Sept. 10, 2021 – The Food and Drug Administration (FDA) recently issued a commitment letter regarding the next iteration of the Prescription Drug User Fee Act (PDUFA VII) that spells out its review timeframes, performance goals and modernization priorities for fiscal years (FYs) 2023-2027. Among these priorities are enhancements related to expediting drug development, expanding decision tools to support drug development and review, modernizing the drug safety system, leveraging innovative technologies, and increasing the Center for Biologics Evaluation and Research’s (CBER’s) capacity to review and approve cell and gene therapy products.
The expedited drug development section of the document covers several hot-button issues for the agency:
- Communication between the FDA and sponsors during drug development;
- Continued support of breakthrough therapies;
- Early consults on the use of new surrogate endpoints;
- Advanced development of drugs for rare diseases;
- Advanced development of combination products; and
- Advanced use of real-world evidence in regulatory decision-making.
“As with past PDUFA rounds, PDUFA VII will represent a strategic document as much as an outline of user fees,” said Coalition for Healthcare Communication Executive Director Jon Bigelow. “The emphasis in this round on modernizing infrastructure technology, refining relevant clinical endpoints for drugs for rare diseases, and making better use of real-world evidence is right in line with the priorities of Acting Commissioner Janet Woodcock and should be positive for the biopharma industry.”

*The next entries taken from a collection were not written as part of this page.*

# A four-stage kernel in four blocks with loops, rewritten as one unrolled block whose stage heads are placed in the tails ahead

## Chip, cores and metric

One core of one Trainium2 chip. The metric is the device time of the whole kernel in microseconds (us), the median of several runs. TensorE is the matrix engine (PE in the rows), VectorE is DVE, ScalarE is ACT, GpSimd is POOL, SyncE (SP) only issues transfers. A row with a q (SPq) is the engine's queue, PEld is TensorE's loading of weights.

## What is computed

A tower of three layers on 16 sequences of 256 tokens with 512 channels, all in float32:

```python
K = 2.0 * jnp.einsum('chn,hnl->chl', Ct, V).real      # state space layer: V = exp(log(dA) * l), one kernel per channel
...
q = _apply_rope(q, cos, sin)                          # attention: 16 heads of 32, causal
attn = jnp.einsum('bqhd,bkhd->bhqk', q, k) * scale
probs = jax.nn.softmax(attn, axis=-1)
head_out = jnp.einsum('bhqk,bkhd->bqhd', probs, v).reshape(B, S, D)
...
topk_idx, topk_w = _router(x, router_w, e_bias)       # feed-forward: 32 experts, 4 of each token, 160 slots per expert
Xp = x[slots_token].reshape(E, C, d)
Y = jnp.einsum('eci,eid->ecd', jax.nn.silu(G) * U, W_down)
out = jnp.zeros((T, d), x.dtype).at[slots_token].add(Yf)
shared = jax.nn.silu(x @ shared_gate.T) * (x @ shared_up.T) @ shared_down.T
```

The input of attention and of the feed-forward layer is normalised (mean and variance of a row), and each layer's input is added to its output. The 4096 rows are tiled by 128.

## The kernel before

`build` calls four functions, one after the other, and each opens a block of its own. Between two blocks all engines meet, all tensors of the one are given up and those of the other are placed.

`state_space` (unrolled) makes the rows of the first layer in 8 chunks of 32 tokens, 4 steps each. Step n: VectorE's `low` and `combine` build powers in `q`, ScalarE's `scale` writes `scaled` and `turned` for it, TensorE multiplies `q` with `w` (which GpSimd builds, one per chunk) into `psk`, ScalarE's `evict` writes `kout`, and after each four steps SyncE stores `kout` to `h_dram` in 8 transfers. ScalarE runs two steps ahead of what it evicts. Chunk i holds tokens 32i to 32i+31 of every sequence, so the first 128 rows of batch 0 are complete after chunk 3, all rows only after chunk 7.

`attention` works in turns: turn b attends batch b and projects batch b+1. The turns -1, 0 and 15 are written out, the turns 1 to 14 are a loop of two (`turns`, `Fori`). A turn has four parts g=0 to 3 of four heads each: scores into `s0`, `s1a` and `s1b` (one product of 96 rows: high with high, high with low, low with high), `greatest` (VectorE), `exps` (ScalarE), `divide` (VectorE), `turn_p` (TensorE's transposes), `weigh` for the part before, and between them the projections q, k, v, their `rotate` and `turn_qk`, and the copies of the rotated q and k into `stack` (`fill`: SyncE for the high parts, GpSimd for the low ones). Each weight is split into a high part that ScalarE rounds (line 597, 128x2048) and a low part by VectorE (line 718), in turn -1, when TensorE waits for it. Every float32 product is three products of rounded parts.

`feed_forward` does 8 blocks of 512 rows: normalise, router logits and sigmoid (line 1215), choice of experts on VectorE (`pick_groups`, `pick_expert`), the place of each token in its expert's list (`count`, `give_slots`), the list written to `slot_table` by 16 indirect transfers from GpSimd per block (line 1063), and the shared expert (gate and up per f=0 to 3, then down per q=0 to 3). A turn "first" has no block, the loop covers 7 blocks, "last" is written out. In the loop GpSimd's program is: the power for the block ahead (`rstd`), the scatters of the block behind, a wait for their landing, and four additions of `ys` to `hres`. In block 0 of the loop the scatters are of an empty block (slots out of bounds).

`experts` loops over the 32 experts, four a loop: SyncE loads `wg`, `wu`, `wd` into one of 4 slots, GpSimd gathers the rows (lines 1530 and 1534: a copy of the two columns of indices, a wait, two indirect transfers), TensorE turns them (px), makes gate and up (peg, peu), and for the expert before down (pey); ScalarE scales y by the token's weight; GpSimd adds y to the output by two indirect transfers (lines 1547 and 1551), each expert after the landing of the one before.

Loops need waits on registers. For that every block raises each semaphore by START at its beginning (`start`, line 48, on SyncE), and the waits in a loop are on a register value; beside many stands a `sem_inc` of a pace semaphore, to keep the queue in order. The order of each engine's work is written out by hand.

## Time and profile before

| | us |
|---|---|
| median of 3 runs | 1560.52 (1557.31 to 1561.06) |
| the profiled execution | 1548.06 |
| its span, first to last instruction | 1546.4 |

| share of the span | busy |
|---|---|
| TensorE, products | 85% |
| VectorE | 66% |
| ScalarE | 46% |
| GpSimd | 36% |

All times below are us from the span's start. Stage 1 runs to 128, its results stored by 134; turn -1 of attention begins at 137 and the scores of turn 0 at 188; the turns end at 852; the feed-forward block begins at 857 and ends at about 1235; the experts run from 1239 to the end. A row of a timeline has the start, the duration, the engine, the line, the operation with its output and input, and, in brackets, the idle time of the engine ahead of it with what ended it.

The agency has developed two proposed pilot programs to address the unique issues posed by therapies for rare diseases. One pilot program, “Split Real Time Application Review (STAR),” has the stated goal of “shortening the time from the date of a complete submission to the action date, in order to allow earlier patient access to therapies that address an unmet medical need.” The STAR pilot program will apply to efficacy supplements across all therapeutic areas and review disciplines that meet specific criteria. Accepted STAR applications will be submitted in a “split” two-part fashion (with the components submitted approximately two months apart), the document states.
The “Rare Disease Endpoint Advancement (RDEA) Pilot Program” will address the lack of regulatory precedent, small trial populations, and/or limited understanding of disease natural history associated with rare diseases and which pose unique challenges when determining the appropriate efficacy endpoint(s) for clinical trials intended to evaluate the effectiveness of rare disease therapies.
The RDEA pilot program seeks to advance rare disease drug development programs by providing a mechanism for sponsors to collaborate with the FDA throughout the efficacy endpoint development process. An endpoint, or endpoints, will be considered eligible for proposal submission to RDEA if certain criteria are met.
The FDA also has committed to improving FDA hiring and retention of review staff and raising its goalposts for using technology and bioinformatics to increase transparency and support drug development and review, according to the document, which “represents the product of FDA’s discussions with the regulated industry and public stakeholders, as mandated by Congress.”
A virtual public meeting to discuss proposed recommendations for the reauthorization of PDUFA VII will be held Sept. 28.